VeriGuard:通过验证代码生成提升LLM代理的安全性
VeriGuard: Enhancing LLM Agent Safety via Verified Code Generation
October 3, 2025
作者: Lesly Miculicich, Mihir Parmar, Hamid Palangi, Krishnamurthy Dj Dvijotham, Mirko Montanari, Tomas Pfister, Long T. Le
cs.AI
摘要
在医疗等敏感领域部署自主AI代理,带来了安全、安保和隐私方面的重大风险。这些代理可能偏离用户目标、违反数据处理政策,或遭受敌对攻击而受损。要缓解这些危险,需要一种机制来正式保证代理的行为符合预设的安全约束,这是现有系统尚未完全解决的挑战。我们提出了VeriGuard,一种新颖的框架,通过设计用于稳健且可验证正确性的双阶段架构,为基于LLM的代理提供正式的安全保障。初始的离线阶段包含一个全面的验证过程,首先明确用户意图以确立精确的安全规范。VeriGuard随后合成行为策略,并通过测试和形式验证双重手段证明其符合这些规范。这一迭代过程不断优化策略直至其被确认为正确。紧接着,第二阶段提供在线动作监控,VeriGuard作为运行时监控器,在执行前验证每个提议的代理动作是否符合预先验证的策略。这种将详尽的离线验证与轻量级的在线监控分离的做法,使得正式保证能够实际应用,为LLM代理的信任度提供了强有力的保障。
English
The deployment of autonomous AI agents in sensitive domains, such as
healthcare, introduces critical risks to safety, security, and privacy. These
agents may deviate from user objectives, violate data handling policies, or be
compromised by adversarial attacks. Mitigating these dangers necessitates a
mechanism to formally guarantee that an agent's actions adhere to predefined
safety constraints, a challenge that existing systems do not fully address. We
introduce VeriGuard, a novel framework that provides formal safety guarantees
for LLM-based agents through a dual-stage architecture designed for robust and
verifiable correctness.

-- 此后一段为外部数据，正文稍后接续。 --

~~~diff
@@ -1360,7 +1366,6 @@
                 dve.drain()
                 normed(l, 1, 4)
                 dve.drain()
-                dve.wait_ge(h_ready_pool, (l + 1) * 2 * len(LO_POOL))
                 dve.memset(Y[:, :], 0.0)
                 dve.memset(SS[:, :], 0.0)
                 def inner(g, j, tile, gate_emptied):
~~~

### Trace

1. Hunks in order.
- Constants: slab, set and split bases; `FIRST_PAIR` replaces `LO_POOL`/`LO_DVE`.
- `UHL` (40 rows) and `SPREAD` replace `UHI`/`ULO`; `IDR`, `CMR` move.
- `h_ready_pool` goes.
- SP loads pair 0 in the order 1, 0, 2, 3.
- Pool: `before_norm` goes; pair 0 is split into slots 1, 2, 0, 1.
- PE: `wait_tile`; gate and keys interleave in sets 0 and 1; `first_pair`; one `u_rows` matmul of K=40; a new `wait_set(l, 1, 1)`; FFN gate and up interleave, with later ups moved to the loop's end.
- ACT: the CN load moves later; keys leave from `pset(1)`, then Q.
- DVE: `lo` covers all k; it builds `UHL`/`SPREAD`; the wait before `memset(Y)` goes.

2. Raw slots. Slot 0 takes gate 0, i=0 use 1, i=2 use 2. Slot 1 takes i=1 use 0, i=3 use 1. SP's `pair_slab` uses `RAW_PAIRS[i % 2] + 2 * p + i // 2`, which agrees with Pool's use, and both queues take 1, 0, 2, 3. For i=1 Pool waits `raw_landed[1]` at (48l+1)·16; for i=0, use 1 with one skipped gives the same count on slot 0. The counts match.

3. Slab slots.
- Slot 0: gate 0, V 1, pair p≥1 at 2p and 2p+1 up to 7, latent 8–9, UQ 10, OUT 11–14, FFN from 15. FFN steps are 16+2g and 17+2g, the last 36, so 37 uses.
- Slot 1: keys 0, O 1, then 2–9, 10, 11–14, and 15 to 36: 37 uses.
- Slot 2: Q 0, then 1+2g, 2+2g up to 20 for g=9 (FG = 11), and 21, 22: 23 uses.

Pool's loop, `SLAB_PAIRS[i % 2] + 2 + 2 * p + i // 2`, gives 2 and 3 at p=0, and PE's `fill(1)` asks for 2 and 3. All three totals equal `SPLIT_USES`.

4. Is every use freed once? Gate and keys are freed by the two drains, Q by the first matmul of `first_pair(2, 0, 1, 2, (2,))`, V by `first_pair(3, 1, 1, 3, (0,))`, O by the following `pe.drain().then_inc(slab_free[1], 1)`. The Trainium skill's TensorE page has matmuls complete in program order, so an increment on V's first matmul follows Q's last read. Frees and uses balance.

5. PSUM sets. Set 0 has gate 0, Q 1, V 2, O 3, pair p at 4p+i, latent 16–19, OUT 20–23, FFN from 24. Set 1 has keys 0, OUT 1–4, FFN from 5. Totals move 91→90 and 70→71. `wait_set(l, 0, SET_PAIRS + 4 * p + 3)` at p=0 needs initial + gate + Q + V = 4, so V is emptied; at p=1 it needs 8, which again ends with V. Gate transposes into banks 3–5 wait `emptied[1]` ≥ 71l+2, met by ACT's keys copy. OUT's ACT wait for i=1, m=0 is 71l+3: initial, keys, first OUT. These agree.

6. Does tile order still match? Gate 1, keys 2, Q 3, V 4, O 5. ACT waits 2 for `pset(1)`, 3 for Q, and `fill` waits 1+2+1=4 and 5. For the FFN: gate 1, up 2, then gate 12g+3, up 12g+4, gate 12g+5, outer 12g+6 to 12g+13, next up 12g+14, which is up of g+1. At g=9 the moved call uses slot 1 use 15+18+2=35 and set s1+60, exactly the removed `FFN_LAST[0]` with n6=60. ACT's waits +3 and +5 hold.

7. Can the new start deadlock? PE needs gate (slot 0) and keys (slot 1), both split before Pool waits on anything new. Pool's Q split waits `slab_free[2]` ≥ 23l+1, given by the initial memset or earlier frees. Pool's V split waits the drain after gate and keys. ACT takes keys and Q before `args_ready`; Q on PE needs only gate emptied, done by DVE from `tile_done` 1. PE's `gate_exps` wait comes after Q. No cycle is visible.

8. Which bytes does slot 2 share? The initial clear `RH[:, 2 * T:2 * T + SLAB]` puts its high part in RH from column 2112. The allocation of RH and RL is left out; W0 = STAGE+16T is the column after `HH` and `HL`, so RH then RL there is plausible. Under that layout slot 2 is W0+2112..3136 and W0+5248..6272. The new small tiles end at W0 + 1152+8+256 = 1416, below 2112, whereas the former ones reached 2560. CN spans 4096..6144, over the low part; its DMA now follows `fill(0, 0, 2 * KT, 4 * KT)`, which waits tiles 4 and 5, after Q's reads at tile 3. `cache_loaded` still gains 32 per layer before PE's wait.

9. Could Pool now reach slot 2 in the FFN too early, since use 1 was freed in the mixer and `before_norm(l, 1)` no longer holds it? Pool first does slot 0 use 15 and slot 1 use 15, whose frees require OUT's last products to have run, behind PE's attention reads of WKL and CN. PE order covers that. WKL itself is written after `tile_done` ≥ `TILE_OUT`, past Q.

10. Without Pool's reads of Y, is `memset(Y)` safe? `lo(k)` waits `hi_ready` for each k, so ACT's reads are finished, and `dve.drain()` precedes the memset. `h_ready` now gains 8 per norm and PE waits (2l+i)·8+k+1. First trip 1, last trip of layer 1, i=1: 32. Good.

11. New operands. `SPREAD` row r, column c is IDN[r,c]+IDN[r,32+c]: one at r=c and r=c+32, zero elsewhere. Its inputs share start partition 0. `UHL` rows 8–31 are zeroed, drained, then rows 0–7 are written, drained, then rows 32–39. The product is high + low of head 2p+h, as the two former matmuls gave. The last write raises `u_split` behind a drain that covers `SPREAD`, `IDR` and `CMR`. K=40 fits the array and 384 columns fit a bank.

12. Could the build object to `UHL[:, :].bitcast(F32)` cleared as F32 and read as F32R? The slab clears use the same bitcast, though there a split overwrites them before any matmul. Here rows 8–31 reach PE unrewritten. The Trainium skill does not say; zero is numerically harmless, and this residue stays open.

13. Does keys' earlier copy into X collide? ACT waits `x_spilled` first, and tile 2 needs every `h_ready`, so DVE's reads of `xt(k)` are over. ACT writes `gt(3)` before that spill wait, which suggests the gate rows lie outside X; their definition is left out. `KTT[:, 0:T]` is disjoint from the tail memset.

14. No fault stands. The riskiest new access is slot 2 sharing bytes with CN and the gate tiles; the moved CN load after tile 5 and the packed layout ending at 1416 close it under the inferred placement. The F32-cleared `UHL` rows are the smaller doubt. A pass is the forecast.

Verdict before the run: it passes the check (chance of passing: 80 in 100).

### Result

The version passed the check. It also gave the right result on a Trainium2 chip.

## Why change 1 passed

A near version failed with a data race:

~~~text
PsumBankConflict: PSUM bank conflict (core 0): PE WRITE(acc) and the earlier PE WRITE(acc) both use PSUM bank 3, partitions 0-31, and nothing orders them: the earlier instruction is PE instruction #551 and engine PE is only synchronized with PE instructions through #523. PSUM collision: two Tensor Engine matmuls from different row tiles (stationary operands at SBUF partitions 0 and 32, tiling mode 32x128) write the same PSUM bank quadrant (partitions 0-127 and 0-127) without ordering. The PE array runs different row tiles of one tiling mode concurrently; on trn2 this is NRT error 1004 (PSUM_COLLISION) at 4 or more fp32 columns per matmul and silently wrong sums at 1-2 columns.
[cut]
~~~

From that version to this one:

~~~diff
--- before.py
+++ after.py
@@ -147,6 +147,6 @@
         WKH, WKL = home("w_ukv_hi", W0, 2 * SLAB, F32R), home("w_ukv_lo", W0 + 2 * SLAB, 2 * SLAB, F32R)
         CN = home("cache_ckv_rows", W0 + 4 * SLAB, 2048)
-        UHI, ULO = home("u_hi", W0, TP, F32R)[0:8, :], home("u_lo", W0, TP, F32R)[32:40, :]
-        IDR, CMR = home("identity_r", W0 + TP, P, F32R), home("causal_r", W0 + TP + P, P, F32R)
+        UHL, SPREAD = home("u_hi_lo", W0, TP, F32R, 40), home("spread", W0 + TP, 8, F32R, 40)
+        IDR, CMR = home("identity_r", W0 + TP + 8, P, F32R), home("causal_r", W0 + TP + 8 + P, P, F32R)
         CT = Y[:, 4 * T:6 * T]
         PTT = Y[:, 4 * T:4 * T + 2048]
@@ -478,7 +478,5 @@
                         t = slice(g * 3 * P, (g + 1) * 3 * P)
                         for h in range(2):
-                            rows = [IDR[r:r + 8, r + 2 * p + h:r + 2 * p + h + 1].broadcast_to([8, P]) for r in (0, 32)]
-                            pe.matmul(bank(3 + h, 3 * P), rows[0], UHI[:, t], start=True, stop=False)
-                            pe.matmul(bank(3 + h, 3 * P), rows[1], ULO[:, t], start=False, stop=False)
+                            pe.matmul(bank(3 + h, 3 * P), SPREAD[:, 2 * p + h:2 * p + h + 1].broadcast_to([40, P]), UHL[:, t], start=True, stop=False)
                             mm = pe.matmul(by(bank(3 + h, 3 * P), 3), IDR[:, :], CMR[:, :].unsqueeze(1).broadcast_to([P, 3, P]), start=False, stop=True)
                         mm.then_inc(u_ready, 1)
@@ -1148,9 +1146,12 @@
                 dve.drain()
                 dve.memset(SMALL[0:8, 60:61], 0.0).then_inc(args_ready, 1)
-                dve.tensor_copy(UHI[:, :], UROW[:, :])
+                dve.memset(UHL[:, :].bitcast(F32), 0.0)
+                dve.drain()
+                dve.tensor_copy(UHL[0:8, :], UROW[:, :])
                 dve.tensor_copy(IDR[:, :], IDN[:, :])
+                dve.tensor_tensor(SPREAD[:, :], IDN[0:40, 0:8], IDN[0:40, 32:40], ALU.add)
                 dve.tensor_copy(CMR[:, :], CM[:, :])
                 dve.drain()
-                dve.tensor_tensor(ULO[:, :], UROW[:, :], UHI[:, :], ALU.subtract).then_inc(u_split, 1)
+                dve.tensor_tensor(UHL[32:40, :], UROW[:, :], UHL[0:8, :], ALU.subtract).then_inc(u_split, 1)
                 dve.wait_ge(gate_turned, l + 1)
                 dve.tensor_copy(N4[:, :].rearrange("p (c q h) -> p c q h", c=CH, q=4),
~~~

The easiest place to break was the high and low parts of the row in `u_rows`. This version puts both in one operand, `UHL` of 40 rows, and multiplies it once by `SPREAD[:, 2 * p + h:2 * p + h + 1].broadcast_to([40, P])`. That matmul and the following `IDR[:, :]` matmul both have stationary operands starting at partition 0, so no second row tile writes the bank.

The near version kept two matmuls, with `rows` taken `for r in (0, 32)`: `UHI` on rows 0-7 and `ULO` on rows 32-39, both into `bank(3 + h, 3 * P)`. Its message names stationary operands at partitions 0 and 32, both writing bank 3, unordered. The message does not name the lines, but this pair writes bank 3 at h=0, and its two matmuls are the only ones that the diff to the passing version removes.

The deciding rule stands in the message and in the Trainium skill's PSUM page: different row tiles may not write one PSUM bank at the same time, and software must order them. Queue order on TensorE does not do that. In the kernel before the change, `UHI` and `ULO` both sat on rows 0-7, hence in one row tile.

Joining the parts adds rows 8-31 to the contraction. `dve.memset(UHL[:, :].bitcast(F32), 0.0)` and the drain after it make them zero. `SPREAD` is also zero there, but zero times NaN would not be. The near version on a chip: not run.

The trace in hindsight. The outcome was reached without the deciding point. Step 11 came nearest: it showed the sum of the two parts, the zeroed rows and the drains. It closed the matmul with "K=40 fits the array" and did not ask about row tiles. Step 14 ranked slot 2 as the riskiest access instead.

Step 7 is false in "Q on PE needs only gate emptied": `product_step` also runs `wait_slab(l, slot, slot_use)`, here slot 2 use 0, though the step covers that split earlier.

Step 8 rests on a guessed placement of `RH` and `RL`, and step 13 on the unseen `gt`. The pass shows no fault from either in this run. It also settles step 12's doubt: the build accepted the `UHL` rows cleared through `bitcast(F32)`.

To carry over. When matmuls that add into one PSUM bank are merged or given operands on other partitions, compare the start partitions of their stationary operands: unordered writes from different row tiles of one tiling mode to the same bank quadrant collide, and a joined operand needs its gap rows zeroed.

The initial offline stage involves a comprehensive
validation process. It begins by clarifying user intent to establish precise
safety specifications. VeriGuard then synthesizes a behavioral policy and
subjects it to both testing and formal verification to prove its compliance
with these specifications. This iterative process refines the policy until it
is deemed correct. Subsequently, the second stage provides online action
monitoring, where VeriGuard operates as a runtime monitor to validate each
proposed agent action against the pre-verified policy before execution. This
separation of the exhaustive offline validation from the lightweight online
monitoring allows formal guarantees to be practically applied, providing a
robust safeguard that substantially improves the trustworthiness of LLM agents.